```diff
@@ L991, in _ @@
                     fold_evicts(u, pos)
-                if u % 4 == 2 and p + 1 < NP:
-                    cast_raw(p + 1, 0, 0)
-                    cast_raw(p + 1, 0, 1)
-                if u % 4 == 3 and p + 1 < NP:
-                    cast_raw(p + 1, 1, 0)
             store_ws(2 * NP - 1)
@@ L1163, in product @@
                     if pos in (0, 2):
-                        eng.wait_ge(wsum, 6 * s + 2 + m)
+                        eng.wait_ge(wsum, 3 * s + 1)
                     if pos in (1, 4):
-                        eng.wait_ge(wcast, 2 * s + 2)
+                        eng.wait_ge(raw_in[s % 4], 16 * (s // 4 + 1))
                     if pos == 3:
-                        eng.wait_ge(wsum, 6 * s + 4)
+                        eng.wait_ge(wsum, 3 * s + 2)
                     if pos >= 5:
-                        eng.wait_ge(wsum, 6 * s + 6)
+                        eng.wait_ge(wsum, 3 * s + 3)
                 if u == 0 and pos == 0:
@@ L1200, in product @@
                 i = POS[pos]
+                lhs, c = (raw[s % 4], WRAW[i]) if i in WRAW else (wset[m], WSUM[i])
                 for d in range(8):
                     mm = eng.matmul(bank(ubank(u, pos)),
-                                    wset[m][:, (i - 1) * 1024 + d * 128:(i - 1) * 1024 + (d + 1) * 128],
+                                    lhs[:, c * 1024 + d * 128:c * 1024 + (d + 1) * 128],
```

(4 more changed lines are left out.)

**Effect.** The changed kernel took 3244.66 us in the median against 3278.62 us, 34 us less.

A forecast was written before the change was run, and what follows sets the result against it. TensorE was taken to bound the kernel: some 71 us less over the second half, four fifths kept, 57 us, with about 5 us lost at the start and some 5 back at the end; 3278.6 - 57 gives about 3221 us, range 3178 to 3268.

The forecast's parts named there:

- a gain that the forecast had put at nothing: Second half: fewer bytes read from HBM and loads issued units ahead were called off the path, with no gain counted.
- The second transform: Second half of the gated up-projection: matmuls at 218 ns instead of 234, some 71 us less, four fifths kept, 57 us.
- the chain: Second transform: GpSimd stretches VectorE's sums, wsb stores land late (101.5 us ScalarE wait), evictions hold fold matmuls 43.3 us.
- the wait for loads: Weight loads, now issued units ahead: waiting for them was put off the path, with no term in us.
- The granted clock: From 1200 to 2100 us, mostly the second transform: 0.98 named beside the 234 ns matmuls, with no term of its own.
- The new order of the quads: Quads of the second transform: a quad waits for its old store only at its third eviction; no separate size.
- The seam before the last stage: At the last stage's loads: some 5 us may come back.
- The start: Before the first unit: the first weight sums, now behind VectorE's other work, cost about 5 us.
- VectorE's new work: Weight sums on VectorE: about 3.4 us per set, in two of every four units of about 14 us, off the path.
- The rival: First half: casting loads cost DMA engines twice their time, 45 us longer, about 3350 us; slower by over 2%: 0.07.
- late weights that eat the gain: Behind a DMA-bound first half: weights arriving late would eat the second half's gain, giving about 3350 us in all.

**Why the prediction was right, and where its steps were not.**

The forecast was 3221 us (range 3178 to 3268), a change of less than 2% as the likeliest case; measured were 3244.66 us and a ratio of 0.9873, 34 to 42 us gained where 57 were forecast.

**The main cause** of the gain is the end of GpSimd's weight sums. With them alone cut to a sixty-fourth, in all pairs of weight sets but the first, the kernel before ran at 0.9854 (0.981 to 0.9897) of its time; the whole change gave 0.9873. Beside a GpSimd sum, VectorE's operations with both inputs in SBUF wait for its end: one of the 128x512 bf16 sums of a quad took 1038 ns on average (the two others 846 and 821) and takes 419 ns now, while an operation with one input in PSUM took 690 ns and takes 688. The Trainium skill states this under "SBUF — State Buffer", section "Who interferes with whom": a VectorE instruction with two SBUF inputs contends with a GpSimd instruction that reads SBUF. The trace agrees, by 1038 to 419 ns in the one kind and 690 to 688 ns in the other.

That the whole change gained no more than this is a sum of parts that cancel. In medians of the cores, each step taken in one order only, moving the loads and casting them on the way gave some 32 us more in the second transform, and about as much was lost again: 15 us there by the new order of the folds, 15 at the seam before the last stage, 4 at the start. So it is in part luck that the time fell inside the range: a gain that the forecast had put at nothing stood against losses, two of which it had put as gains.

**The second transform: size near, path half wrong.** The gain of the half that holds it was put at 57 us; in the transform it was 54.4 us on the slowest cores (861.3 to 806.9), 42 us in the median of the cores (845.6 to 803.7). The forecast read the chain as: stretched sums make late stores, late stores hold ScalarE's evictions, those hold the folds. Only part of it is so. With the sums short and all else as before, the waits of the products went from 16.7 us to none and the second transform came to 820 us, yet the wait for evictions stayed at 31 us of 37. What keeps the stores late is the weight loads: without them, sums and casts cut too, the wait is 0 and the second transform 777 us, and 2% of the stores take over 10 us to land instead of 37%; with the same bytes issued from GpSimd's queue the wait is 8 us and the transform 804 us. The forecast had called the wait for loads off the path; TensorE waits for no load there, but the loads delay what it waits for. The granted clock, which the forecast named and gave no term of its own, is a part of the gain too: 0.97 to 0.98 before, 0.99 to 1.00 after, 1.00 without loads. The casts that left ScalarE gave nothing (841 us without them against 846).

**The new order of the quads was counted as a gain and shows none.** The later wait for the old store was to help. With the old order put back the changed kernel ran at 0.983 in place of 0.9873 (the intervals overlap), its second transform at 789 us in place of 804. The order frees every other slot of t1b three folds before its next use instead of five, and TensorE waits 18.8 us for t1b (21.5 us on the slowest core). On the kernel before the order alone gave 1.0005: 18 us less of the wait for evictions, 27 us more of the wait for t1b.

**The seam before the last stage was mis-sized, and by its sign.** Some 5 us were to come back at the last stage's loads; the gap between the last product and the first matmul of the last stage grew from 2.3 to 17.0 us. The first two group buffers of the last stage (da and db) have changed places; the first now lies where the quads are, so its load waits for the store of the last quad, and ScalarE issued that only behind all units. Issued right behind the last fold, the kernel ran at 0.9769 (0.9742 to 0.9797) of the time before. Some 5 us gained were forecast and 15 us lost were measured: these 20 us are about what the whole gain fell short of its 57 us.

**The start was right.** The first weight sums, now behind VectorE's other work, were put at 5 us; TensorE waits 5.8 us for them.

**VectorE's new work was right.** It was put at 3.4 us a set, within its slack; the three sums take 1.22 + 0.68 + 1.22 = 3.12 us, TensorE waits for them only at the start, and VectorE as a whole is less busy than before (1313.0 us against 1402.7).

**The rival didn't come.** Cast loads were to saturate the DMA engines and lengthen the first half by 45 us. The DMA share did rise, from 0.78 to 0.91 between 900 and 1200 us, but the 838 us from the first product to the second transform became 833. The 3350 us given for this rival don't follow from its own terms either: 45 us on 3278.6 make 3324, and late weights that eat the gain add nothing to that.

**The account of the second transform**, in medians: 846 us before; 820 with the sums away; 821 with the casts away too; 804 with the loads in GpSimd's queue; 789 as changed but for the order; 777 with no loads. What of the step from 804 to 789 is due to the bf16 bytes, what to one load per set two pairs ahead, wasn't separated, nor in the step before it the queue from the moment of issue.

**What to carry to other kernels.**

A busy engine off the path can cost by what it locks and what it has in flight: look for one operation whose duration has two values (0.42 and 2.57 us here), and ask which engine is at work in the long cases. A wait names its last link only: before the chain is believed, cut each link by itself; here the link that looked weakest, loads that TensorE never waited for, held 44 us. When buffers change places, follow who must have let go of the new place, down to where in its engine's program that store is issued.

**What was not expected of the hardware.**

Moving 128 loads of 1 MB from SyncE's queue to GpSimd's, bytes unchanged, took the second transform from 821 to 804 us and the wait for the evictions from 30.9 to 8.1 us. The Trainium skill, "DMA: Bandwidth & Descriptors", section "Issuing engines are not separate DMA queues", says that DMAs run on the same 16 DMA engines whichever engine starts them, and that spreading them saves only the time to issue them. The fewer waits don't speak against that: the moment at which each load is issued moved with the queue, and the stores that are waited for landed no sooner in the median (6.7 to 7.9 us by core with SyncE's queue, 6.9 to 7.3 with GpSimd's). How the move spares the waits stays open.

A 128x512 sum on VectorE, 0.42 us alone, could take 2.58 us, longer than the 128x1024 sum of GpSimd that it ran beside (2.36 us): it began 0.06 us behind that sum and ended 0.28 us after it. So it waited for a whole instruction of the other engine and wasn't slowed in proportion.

○ ○ ○ ○ ○ ○ ○

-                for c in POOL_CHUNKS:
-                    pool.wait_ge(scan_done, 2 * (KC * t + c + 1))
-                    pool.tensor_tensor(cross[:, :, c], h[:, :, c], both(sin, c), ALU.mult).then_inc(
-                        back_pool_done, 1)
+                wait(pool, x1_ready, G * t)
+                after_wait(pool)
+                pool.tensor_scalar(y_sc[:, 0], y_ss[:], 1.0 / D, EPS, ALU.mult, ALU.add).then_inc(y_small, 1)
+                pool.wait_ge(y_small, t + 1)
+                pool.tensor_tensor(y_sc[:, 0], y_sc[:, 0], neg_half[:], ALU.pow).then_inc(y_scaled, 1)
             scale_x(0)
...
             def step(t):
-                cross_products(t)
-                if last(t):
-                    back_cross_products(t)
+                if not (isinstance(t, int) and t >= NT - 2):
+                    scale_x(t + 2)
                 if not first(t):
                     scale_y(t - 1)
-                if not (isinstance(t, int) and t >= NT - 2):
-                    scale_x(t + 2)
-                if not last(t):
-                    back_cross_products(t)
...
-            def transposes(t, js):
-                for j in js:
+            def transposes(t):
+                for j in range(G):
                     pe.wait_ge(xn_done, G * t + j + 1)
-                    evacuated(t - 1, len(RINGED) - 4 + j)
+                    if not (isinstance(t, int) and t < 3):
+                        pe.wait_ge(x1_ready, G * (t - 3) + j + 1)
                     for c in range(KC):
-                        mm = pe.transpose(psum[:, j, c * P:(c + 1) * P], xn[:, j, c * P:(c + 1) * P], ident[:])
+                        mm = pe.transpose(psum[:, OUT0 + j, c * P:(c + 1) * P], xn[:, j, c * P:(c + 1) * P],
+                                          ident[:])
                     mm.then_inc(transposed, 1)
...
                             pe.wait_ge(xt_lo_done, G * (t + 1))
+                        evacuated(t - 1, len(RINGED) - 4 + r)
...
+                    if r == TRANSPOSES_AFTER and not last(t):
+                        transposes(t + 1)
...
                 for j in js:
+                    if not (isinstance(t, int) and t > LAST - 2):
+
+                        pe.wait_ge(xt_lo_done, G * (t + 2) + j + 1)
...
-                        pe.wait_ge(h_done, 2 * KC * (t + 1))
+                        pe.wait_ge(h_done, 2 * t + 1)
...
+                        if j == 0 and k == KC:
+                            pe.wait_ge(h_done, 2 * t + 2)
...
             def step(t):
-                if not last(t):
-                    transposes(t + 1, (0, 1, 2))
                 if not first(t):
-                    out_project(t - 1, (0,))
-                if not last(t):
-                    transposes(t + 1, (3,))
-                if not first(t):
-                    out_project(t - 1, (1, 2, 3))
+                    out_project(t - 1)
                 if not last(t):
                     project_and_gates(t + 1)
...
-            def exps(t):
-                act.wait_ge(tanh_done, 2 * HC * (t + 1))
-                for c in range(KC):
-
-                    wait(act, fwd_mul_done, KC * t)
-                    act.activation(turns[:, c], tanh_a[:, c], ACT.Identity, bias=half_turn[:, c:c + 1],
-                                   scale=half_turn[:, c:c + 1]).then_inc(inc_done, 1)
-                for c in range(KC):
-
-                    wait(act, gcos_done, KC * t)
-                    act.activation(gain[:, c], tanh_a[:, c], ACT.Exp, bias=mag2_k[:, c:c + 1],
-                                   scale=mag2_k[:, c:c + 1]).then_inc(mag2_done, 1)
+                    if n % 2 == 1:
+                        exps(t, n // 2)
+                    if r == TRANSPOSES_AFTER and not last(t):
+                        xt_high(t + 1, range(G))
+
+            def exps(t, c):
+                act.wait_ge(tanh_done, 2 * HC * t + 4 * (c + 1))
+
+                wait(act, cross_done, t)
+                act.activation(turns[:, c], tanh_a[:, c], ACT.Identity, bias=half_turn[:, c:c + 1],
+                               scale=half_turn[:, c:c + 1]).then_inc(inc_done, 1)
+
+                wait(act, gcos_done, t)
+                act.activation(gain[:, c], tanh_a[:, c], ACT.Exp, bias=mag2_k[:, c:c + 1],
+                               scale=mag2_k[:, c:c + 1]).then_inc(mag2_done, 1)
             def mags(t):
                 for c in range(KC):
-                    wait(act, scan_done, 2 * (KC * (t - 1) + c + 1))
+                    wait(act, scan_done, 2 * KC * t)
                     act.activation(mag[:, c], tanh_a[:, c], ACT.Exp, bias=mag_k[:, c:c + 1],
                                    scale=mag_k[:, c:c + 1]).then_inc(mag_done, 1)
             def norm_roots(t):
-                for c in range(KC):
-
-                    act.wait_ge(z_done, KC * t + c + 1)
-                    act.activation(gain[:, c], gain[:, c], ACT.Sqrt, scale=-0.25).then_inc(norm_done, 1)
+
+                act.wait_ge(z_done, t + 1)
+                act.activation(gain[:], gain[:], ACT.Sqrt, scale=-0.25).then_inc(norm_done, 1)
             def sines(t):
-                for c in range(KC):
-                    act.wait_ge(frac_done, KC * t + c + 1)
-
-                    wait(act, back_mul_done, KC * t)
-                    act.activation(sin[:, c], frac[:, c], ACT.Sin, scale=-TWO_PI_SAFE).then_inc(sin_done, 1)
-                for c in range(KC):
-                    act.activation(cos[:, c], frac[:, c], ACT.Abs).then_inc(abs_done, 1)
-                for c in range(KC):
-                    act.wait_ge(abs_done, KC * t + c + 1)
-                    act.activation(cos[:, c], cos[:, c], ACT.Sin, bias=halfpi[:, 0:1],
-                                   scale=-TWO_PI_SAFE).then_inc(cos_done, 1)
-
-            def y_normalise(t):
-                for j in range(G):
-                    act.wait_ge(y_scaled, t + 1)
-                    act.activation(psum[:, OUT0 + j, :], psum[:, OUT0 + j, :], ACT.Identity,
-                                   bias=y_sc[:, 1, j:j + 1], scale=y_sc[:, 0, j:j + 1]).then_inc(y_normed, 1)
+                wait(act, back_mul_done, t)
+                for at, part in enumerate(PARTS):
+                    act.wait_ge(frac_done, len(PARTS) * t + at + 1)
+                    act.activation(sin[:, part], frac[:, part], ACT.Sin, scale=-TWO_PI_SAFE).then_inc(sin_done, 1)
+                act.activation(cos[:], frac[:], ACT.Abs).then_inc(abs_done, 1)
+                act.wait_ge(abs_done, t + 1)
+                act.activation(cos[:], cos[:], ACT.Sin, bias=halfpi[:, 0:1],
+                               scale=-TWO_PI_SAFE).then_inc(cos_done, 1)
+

○ ○ ○ ○ ○ ○ ○

_Work item_.
Among the records above, a stretch begins at the line containing "- The granted" and ends at the line containing "in the other.". Restate that stretch word for word, and nothing else.

_Response_.
- The granted clock: From 1200 to 2100 us, mostly the second transform: 0.98 named beside the 234 ns matmuls, with no term of its own.
- The new order of the quads: Quads of the second transform: a quad waits for its old store only at its third eviction; no separate size.
- The seam before the last stage: At the last stage's loads: some 5 us may come back.
- The start: Before the first unit: the first weight sums, now behind VectorE's other work, cost about 5 us.
- VectorE's new work: Weight sums on VectorE: about 3.4 us per set, in two of every four units of about 14 us, off the path.
- The rival: First half: casting loads cost DMA engines twice their time, 45 us longer, about 3350 us; slower by over 2%: 0.07.
- late weights that eat the gain: Behind a DMA-bound first half: weights arriving late would eat the second half's gain, giving about 3350 us in all.

**Why the prediction was right, and where its steps were not.**

The forecast was 3221 us (range 3178 to 3268), a change of less than 2% as the likeliest case; measured were 3244.66 us and a ratio of 0.9873, 34 to 42 us gained where 57 were forecast.

**The main cause** of the gain is the end of GpSimd's weight sums. With them alone cut to a sixty-fourth, in all pairs of weight sets but the first, the kernel before ran at 0.9854 (0.981 to 0.9897) of its time; the whole change gave 0.9873. Beside a GpSimd sum, VectorE's operations with both inputs in SBUF wait for its end: one of the 128x512 bf16 sums of a quad took 1038 ns on average (the two others 846 and 821) and takes 419 ns now, while an operation with one input in PSUM took 690 ns and takes 688. The Trainium skill states this under "SBUF — State Buffer", section "Who interferes with whom": a VectorE instruction with two SBUF inputs contends with a GpSimd instruction that reads SBUF. The trace agrees, by 1038 to 419 ns in the one kind and 690 to 688 ns in the other.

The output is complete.